The maximum glucose yield of 118.21 mg g⁻¹ was achieved using a 2.0-mL enzyme load and a 72-h incubation period (Figure 6a, Table 7). This result is consistent with the response surface model, where a contour plot indicated optimal glucose release within an enzyme concentration range of 1.5–2.0 U mL^‒1 and an incubation time of 50–70 h. These findings align with previous reports on the enzymatic conversion of lignocellulosic biomass into fermentable sugars. For instance, similar enzymatic treatments have yielded 50% glucose recovery from rice hulls [41] and 80% total glucose yield from wheat bran after, followed by a 5% enzymatic load for 72 h [41]. The effectiveness of enzyme cocktails (cellulase, xylanase, hemicellulase, and glucosidase) for enhancing sugar yields is well-established, further validating the approach used here [57]. Similarly, our results for P. pinnata (429 mg g⁻¹ glucose) compare favorably with the yields obtained from rice polish, which we previously achieved, where enzymatic hydrolysis was also found to be a necessary secondary step to achieve industrial-scale sugar concentrations [58,59]. The RSM model demonstrated high reliability (R ² = 0.9741), reflecting the exploitation of RSM in optimizing bioethanol production from other non-edible feedstocks like Bombax ceiba [60].
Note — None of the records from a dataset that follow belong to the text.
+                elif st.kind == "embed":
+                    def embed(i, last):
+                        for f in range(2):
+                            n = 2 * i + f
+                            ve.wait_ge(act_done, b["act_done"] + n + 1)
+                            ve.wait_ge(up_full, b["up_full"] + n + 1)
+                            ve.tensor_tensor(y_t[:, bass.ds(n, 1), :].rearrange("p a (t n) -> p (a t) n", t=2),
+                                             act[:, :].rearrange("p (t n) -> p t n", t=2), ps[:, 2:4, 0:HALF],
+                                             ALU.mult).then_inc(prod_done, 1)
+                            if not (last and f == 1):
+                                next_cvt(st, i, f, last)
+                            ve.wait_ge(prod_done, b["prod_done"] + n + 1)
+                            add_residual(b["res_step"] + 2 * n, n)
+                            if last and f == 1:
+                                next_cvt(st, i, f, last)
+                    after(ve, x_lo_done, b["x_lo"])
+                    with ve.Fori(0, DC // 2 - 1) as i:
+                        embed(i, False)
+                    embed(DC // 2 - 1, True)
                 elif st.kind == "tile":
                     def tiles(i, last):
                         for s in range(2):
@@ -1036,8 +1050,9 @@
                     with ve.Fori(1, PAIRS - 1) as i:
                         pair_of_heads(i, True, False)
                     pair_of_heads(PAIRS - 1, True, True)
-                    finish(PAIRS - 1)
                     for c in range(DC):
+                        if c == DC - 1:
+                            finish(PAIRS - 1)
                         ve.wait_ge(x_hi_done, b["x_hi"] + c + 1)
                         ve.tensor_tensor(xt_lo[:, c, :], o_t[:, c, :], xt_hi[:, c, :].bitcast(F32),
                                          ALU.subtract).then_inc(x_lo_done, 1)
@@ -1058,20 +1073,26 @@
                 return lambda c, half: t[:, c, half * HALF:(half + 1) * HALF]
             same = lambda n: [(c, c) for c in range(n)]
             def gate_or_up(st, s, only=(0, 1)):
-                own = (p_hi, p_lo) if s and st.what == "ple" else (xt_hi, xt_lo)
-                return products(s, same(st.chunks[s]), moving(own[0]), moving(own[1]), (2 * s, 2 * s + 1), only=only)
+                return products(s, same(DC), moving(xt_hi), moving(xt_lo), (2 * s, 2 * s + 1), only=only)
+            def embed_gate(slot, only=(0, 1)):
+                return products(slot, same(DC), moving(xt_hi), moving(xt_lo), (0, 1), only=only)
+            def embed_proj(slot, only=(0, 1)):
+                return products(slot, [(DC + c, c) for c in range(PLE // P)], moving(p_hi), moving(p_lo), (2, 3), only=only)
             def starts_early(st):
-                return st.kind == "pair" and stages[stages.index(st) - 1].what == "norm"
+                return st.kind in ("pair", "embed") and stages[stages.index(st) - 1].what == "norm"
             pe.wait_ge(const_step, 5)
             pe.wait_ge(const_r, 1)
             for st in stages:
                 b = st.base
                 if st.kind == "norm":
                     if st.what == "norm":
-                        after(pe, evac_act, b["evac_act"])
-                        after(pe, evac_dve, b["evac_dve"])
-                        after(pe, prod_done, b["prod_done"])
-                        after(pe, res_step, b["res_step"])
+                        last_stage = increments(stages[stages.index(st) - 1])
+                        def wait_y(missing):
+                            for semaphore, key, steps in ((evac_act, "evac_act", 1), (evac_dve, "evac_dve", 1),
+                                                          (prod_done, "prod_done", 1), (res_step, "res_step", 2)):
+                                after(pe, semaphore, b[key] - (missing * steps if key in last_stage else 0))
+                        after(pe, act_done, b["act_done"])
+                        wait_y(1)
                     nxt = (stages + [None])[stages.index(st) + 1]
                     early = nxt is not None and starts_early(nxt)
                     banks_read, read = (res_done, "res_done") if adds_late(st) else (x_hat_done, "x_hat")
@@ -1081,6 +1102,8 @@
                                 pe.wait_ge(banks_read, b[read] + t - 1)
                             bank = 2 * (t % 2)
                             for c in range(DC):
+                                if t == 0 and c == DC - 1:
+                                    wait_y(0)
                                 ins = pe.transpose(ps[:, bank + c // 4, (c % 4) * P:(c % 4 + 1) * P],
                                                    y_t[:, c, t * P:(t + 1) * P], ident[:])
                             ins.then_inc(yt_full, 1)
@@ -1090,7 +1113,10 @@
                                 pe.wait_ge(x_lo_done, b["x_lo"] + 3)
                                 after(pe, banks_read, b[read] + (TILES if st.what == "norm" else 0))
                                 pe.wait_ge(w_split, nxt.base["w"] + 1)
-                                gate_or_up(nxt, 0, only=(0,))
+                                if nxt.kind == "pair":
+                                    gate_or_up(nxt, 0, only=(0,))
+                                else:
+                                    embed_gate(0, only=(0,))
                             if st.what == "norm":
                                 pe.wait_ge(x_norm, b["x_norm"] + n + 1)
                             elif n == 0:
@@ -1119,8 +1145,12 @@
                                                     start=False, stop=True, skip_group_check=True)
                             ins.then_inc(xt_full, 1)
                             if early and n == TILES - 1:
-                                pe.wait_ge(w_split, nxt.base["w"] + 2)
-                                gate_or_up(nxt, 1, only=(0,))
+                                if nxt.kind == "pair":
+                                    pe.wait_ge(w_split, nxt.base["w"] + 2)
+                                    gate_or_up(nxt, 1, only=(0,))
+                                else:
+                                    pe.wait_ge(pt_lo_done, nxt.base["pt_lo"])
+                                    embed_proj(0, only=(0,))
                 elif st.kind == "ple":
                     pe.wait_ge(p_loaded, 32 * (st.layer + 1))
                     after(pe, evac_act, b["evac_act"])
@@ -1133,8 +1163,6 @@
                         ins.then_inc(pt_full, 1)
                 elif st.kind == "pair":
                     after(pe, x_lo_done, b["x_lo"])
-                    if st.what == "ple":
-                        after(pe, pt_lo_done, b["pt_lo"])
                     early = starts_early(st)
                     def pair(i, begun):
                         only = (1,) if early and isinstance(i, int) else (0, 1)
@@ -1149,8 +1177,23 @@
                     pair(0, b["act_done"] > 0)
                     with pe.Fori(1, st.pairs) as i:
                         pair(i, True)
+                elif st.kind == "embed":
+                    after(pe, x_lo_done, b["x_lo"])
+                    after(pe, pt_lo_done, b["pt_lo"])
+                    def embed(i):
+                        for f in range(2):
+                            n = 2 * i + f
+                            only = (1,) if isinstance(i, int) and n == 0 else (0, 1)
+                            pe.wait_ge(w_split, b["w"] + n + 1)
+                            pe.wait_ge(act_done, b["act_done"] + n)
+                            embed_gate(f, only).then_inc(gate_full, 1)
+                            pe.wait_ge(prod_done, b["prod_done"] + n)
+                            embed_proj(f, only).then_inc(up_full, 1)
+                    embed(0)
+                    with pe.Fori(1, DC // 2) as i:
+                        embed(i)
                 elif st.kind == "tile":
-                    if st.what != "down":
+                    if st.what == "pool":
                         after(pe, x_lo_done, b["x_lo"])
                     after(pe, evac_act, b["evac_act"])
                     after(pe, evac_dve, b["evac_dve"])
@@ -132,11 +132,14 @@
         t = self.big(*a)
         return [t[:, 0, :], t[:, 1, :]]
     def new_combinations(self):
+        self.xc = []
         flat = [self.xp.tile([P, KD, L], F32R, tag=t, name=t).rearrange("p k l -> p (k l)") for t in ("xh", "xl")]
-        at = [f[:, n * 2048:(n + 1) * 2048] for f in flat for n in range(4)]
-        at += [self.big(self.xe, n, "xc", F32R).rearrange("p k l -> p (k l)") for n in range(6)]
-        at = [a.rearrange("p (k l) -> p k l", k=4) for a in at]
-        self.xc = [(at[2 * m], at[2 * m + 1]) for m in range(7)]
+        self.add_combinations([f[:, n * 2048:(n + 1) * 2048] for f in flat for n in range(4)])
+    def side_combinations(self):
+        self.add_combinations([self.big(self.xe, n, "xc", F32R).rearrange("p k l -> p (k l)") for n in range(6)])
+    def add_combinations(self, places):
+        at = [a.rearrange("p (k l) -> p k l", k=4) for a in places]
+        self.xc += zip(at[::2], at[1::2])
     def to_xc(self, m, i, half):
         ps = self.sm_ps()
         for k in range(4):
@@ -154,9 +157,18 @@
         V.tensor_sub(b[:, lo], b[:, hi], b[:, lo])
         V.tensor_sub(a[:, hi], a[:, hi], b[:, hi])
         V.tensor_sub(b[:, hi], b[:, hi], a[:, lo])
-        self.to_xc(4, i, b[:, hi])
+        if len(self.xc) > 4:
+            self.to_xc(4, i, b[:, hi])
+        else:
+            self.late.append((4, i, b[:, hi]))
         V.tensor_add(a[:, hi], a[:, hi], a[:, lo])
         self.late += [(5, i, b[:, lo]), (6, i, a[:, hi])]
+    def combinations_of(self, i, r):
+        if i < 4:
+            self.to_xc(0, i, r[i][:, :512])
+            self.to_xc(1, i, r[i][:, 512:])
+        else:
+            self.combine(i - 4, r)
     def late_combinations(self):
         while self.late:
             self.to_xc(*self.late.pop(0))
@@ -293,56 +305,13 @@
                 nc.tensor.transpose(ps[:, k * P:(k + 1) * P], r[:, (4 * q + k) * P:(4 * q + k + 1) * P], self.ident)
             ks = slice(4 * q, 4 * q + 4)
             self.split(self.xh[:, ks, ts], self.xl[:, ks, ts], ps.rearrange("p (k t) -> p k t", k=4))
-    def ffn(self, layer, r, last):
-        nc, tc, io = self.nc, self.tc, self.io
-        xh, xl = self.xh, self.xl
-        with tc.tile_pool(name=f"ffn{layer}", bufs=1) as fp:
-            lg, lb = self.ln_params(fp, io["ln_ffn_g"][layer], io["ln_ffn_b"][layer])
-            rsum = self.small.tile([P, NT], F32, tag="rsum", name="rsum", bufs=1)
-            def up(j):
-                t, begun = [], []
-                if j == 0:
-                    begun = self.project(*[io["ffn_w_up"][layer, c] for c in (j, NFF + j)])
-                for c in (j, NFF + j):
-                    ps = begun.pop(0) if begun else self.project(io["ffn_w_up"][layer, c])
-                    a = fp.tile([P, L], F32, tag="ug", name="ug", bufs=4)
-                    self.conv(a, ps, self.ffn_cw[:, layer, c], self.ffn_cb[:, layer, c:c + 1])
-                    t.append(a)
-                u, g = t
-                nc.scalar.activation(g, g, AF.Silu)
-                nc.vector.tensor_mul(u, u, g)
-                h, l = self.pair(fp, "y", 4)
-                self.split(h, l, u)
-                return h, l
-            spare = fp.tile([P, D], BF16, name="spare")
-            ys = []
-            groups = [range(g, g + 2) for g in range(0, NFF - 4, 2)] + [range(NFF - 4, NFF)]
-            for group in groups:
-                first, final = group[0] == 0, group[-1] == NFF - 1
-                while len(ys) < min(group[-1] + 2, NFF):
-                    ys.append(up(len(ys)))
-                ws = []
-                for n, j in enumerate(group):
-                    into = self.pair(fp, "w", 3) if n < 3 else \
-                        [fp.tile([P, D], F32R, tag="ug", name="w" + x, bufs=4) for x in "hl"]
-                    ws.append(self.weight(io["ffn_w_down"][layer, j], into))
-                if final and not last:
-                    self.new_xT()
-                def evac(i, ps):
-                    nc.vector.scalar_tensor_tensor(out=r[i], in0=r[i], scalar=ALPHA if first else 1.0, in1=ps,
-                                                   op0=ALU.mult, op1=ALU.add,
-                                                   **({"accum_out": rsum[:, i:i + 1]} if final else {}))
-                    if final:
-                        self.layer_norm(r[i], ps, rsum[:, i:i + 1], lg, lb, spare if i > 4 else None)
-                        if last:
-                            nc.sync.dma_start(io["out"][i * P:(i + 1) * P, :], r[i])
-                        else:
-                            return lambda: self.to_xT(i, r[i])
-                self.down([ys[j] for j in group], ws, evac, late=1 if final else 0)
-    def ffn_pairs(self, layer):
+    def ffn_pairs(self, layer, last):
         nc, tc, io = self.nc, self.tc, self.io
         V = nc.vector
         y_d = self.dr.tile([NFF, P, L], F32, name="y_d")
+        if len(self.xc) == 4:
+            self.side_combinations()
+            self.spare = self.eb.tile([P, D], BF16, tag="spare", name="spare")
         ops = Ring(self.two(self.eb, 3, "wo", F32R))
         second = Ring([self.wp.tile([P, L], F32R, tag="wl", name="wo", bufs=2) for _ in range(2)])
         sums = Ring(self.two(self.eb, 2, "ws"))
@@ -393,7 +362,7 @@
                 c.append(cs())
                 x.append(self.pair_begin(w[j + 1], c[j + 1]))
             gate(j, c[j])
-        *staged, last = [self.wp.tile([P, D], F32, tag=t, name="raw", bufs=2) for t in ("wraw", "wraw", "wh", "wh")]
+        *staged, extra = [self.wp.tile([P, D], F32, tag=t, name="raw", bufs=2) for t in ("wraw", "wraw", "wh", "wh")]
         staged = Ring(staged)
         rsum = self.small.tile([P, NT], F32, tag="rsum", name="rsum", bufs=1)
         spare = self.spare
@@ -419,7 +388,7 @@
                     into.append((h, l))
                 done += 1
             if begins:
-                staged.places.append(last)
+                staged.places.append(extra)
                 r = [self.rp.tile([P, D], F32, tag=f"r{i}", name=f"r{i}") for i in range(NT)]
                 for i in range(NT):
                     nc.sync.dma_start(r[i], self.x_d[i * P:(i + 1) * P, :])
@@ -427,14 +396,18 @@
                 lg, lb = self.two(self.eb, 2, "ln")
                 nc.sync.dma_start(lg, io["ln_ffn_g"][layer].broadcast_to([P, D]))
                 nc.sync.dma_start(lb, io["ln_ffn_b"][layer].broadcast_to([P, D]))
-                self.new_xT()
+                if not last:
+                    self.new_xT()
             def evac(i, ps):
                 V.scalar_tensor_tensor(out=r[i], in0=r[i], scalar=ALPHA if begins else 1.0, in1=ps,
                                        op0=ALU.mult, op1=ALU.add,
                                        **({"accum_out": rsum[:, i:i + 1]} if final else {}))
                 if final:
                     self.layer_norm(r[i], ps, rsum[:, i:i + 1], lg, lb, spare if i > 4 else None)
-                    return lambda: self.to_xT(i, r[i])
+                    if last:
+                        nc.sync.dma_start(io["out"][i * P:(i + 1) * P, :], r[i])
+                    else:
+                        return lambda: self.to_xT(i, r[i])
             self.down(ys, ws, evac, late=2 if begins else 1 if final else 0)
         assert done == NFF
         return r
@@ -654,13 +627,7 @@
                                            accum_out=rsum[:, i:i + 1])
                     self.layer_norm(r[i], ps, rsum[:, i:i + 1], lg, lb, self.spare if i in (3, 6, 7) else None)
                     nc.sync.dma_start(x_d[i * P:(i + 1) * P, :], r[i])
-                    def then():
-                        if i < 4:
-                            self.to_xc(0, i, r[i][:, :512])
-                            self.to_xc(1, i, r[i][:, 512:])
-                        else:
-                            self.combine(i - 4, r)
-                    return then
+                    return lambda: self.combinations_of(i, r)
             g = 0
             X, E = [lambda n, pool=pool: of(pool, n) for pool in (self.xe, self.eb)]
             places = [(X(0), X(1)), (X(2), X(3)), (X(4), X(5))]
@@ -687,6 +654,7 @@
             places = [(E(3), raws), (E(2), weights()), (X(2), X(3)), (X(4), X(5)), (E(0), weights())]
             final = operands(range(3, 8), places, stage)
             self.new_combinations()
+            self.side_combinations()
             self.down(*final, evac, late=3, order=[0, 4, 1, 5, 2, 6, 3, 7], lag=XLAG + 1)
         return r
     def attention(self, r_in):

Following optimization of all physiochemical parameters, acidic pretreatment, and enzymatic saccharification of P. pinnata, fermentation was conducted using S. cerevisiae. This yeast was selected for its industrial prominence, owing to its efficient sugar metabolism, high ethanol yield, and environmental robustness [61].

Fermentation was conducted with 40 g of pretreated P. pinnata biomass under optimal conditions using a 3 mL inoculum containing 1 × 10⁷ cells mL^‒1 of S. cerevisiae at 37°C. Ethanol production was monitored at different time-intervals: 6, 24, 48, and 72 h. The maximum ethanol production of 6.71% was observed at 72 h and then declined (Figure 6b). The subsequent decline in ethanol concentration is likely due to the depletion of sugars and the yeast shifting to maintenance metabolism. Our findings align with previous studies that have demonstrated optimal fermentation conditions for various microorganisms. Nimbkar et al. [62] reported maximum ethanol production (12.45%) from unsterilized sweet sorghum juice at 30°C. Similarly, Chongkhong [63] and Iqbal et al. [18] observed a positive correlation between ethanol yield and increasing pH (4.4–5.9) and temperature (27–36°C), although a decline in yield was noted at higher values. Furthermore, Pichia stipitis BCC15191 yielded high ethanol concentrations from bagasse hydrolysate at 30°C and pH 5.5 after 72 h of incubation [64]. However, our results differed from those obtained by Markou et al. (56% yield with Antrosphira platensis) and Ho et al. (90% yield with Chlorella vulgaris [65]. These discrepancies can be attributed to variations in the microorganisms used and their specific growth requirements.